◆ **Exercise details**:
Where a line in the listing below holds the word "before", count that line; give the total alone.

----------

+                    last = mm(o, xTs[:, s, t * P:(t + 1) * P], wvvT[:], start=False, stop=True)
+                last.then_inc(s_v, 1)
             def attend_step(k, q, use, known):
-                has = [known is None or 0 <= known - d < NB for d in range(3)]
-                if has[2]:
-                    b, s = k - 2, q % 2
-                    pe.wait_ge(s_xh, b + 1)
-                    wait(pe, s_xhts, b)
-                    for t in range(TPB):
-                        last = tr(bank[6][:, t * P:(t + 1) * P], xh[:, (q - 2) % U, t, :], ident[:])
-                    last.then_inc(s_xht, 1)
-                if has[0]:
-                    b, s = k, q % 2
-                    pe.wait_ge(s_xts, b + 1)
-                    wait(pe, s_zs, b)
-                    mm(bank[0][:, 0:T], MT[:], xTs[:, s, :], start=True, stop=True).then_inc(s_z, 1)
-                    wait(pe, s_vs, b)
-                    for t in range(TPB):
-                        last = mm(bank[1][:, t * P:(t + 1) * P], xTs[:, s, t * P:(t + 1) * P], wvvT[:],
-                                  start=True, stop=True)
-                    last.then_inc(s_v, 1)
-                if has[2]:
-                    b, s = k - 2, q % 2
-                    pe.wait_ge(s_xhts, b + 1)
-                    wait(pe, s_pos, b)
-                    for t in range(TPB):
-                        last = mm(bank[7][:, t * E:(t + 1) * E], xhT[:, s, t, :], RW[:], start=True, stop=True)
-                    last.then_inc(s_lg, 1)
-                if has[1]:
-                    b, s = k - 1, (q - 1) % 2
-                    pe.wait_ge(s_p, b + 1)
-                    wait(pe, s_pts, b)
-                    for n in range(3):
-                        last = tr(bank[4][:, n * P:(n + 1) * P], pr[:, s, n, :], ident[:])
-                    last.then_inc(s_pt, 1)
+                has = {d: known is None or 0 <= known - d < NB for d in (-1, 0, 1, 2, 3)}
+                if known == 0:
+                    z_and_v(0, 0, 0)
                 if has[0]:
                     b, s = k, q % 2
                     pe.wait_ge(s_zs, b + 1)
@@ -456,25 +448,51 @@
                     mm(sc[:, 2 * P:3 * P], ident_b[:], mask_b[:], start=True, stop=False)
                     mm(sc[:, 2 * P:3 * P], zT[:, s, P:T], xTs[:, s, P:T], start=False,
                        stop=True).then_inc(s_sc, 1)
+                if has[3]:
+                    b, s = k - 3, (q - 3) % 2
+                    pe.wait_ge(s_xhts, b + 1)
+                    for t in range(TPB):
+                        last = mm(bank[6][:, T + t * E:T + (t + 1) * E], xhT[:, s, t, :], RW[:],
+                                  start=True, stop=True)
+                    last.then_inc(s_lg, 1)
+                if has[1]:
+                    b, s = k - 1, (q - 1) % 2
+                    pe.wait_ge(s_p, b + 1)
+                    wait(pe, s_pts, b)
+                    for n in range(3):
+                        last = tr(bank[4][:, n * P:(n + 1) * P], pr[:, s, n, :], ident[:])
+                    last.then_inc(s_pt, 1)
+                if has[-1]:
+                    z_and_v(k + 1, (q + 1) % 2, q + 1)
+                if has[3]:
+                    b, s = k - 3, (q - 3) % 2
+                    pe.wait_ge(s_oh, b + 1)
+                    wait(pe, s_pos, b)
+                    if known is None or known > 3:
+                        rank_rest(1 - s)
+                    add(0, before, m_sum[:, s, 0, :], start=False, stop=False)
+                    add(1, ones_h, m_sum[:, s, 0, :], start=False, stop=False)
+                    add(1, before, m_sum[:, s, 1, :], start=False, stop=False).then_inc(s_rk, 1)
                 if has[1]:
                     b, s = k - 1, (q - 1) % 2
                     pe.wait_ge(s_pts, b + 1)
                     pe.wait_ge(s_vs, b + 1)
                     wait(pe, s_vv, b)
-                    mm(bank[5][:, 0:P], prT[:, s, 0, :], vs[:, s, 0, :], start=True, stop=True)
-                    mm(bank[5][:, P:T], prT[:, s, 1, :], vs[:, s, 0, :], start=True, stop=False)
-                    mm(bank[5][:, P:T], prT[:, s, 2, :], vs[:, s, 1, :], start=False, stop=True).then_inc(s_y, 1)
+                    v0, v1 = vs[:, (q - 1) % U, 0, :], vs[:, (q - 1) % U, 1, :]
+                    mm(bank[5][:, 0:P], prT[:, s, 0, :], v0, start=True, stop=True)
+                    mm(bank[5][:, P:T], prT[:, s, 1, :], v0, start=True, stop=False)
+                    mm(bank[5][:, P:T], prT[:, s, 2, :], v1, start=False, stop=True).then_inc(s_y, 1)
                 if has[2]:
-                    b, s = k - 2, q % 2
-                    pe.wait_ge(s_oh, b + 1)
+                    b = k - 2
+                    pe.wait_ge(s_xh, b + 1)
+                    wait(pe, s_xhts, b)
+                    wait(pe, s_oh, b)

----------

◆ **Solution for this problem**:
2